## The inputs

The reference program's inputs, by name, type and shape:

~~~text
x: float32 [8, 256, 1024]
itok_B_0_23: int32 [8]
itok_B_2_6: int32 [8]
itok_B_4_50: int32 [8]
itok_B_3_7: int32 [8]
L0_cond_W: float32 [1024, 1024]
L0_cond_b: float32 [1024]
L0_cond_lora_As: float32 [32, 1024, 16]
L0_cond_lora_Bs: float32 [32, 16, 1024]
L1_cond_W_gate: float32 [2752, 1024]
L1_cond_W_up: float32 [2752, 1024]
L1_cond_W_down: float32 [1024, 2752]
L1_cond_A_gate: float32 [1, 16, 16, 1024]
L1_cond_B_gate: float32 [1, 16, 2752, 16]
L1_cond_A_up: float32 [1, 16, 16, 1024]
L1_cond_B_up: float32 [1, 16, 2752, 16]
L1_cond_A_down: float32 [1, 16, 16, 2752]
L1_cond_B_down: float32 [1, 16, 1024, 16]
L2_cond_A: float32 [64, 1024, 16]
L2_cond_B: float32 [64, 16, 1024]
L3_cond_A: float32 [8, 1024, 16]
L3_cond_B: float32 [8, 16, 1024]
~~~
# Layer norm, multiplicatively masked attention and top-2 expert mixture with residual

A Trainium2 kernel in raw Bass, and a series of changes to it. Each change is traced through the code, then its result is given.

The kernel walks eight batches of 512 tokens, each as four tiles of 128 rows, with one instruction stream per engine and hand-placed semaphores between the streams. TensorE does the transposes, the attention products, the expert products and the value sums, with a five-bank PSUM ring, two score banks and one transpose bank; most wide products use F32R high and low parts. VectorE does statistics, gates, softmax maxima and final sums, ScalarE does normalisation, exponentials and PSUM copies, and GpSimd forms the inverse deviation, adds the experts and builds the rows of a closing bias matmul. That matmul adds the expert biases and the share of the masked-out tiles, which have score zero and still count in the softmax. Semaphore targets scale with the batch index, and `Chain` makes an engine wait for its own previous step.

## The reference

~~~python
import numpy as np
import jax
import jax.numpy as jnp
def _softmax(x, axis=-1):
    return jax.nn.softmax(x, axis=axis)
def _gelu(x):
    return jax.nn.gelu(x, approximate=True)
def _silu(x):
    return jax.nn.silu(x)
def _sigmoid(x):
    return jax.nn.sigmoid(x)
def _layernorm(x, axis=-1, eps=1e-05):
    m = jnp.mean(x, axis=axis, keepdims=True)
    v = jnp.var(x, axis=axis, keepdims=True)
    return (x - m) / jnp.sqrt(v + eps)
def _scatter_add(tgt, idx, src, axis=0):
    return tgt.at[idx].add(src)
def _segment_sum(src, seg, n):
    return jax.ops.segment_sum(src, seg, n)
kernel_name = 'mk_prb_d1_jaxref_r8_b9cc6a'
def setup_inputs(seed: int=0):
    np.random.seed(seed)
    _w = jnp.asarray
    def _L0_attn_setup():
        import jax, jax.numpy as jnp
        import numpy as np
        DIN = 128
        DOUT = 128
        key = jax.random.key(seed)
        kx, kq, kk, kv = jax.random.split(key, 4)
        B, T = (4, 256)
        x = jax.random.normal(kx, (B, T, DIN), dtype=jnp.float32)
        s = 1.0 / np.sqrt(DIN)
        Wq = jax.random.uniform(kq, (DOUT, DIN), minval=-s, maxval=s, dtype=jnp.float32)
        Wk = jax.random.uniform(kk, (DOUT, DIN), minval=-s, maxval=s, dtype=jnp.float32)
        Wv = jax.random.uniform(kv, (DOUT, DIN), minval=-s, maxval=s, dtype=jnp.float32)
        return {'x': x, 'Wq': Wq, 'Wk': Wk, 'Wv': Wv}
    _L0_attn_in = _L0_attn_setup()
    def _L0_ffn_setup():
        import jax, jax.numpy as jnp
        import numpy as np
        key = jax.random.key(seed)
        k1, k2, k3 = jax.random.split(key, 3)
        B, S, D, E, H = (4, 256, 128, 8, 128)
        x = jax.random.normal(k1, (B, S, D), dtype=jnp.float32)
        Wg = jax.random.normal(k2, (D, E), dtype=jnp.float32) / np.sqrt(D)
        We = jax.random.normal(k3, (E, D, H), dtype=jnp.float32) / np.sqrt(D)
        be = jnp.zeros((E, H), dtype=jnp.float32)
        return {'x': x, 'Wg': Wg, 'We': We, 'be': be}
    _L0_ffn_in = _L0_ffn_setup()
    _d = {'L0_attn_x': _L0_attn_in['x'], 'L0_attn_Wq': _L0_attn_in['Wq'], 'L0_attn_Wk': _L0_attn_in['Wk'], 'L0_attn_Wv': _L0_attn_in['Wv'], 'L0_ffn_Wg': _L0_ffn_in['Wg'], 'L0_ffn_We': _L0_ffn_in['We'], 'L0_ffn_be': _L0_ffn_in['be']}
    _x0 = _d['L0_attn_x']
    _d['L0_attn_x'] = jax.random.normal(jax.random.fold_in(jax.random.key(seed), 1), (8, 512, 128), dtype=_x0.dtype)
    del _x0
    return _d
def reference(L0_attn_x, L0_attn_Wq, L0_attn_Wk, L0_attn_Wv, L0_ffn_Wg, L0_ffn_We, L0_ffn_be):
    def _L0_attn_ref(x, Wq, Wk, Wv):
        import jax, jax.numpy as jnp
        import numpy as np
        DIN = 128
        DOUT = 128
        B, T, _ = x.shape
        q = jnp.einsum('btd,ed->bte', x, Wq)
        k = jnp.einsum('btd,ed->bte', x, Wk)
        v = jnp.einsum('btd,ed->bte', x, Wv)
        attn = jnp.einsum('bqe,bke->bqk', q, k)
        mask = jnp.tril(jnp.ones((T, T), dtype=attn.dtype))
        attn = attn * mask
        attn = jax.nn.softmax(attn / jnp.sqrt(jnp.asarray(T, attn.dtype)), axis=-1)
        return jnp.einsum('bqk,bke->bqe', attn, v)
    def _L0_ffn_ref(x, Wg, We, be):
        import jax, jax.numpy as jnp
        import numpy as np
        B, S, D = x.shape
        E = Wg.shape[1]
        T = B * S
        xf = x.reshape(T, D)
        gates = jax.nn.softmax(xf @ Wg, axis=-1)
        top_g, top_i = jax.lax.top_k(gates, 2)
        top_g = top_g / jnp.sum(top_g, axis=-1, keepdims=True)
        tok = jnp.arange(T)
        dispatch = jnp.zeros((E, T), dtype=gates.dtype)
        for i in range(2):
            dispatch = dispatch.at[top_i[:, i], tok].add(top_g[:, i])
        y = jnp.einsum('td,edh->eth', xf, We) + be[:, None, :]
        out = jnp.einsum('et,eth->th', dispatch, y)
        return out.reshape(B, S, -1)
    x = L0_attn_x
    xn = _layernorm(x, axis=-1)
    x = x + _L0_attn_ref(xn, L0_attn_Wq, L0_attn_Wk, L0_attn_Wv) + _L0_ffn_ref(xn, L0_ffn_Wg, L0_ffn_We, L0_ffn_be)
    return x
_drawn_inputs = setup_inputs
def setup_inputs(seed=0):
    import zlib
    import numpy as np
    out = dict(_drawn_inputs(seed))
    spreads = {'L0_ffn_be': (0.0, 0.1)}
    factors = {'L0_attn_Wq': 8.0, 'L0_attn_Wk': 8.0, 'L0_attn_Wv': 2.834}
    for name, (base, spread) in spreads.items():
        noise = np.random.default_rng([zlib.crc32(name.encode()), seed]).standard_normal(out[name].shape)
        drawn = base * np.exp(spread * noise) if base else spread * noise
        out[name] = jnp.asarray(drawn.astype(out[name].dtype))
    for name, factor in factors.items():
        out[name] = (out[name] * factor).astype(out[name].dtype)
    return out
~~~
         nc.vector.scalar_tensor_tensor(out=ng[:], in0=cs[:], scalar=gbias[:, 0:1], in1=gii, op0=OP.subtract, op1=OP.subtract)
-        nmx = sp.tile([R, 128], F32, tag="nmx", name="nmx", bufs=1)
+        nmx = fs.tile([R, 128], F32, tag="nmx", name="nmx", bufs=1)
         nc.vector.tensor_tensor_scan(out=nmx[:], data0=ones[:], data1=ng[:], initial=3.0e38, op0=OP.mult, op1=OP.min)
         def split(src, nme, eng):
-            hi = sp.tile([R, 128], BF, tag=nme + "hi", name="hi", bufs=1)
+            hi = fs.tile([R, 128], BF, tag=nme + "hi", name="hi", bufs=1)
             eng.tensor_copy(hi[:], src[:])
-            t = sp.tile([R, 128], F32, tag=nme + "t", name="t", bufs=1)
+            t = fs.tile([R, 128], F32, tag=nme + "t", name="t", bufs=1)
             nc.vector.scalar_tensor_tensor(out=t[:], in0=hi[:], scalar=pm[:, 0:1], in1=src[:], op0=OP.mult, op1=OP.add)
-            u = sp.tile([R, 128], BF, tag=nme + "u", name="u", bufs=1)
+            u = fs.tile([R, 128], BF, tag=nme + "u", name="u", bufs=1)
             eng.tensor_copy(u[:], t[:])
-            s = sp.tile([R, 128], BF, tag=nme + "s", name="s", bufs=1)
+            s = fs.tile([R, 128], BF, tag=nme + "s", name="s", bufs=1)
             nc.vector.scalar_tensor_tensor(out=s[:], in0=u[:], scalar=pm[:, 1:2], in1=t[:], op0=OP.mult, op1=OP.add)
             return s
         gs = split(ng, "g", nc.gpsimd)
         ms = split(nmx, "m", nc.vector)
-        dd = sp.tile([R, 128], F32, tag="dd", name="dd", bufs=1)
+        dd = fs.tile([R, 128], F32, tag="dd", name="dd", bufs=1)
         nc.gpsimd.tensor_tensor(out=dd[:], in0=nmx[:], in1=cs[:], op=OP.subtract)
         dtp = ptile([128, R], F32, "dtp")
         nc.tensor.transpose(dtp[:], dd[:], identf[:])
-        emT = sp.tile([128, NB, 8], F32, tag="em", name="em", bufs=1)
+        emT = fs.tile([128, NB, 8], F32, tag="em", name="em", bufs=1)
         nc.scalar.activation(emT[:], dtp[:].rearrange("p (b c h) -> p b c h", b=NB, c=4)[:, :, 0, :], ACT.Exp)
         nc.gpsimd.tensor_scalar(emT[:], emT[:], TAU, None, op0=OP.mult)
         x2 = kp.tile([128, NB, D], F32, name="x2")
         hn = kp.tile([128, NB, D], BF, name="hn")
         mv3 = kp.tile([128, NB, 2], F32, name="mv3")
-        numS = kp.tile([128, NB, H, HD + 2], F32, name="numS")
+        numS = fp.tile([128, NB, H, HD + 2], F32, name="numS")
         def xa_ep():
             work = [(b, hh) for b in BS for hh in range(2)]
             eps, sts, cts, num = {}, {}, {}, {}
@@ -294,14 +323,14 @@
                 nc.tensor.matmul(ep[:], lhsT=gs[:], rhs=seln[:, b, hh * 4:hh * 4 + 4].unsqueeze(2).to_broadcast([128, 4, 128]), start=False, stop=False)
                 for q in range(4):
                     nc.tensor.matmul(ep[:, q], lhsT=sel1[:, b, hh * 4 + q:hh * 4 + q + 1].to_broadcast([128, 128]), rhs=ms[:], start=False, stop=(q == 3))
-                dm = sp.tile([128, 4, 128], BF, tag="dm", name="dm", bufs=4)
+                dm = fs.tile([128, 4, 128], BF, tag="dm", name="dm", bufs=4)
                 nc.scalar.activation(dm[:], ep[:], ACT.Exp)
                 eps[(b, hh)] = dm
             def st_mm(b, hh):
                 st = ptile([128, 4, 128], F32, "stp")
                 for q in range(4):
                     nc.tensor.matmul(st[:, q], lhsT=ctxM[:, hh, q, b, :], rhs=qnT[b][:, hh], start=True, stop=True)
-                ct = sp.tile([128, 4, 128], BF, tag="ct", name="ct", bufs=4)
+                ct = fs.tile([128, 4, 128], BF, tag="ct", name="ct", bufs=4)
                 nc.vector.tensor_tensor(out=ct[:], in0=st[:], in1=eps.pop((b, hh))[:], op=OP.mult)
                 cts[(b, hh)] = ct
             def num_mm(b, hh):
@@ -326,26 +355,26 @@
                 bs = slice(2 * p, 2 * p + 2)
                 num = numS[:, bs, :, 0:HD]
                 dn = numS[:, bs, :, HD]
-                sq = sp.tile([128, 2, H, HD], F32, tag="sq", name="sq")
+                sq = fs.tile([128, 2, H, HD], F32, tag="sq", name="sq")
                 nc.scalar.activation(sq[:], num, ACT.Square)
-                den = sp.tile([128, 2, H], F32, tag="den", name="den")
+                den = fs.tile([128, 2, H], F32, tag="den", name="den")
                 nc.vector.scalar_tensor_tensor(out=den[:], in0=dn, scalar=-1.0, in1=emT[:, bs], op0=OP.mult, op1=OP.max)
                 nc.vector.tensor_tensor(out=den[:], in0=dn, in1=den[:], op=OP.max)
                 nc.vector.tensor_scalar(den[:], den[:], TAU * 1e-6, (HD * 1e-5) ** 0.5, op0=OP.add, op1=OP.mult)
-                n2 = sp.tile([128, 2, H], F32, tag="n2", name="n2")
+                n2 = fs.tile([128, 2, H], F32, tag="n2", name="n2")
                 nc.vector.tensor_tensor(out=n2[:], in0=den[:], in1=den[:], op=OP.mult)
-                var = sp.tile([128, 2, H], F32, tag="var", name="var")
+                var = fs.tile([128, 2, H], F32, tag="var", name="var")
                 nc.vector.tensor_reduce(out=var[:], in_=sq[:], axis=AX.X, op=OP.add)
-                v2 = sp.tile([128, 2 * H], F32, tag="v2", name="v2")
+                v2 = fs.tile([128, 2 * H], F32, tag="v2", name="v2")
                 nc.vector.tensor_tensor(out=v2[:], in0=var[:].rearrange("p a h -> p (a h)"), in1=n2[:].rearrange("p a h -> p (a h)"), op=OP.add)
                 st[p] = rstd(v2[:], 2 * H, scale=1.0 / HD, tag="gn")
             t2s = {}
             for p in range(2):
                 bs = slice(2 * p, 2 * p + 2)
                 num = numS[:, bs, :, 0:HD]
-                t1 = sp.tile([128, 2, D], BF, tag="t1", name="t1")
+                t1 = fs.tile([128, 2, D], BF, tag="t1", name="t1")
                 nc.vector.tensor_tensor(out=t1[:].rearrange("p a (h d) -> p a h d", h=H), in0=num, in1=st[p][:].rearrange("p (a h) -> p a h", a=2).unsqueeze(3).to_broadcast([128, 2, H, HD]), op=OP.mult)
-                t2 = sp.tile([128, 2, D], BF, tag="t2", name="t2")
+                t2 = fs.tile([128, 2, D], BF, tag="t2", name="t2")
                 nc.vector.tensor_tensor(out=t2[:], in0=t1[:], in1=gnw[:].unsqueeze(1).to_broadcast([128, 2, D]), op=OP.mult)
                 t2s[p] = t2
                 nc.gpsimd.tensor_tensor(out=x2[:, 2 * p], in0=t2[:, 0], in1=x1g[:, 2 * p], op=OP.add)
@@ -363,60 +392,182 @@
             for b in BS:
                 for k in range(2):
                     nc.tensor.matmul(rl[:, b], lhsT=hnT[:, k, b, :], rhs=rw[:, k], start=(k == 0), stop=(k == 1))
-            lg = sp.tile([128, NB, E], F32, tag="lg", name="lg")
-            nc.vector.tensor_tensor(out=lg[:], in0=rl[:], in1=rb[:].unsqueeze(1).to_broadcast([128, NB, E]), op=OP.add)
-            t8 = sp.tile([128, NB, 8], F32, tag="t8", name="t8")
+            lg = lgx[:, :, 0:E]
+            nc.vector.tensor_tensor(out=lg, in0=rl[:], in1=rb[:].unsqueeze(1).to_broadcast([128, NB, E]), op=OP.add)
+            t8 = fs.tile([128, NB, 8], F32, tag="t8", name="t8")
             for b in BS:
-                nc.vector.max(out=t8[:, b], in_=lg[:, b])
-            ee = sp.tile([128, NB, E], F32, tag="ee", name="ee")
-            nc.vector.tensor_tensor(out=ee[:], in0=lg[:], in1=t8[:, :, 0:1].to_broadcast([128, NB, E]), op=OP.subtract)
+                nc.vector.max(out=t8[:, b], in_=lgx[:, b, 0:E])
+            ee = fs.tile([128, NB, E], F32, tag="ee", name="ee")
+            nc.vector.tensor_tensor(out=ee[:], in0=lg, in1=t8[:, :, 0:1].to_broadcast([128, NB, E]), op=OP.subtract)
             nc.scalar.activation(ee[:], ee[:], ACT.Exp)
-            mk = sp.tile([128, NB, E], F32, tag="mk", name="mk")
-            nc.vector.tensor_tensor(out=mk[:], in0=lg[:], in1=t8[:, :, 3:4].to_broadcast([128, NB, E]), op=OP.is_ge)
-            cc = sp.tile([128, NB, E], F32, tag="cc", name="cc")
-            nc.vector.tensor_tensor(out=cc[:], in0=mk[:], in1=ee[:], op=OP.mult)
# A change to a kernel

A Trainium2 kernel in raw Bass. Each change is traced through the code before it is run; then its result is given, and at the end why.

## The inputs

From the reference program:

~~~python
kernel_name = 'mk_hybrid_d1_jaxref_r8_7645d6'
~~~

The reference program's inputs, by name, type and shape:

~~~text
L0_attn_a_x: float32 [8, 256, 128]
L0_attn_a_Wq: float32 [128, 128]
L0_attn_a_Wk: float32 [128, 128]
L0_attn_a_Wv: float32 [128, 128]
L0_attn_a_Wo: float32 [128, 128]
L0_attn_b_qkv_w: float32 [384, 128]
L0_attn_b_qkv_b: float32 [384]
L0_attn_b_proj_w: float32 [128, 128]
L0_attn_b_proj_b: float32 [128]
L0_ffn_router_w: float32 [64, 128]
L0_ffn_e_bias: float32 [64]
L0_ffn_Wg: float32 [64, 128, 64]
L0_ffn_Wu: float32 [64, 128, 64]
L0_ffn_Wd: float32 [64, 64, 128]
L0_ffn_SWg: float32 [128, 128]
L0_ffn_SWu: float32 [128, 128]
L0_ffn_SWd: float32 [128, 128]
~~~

━━━━━━━━━━━━━━━━━━━━━━━━━━━━━━

Note how many lines in the data above contain "sqrt", then state that number alone.

5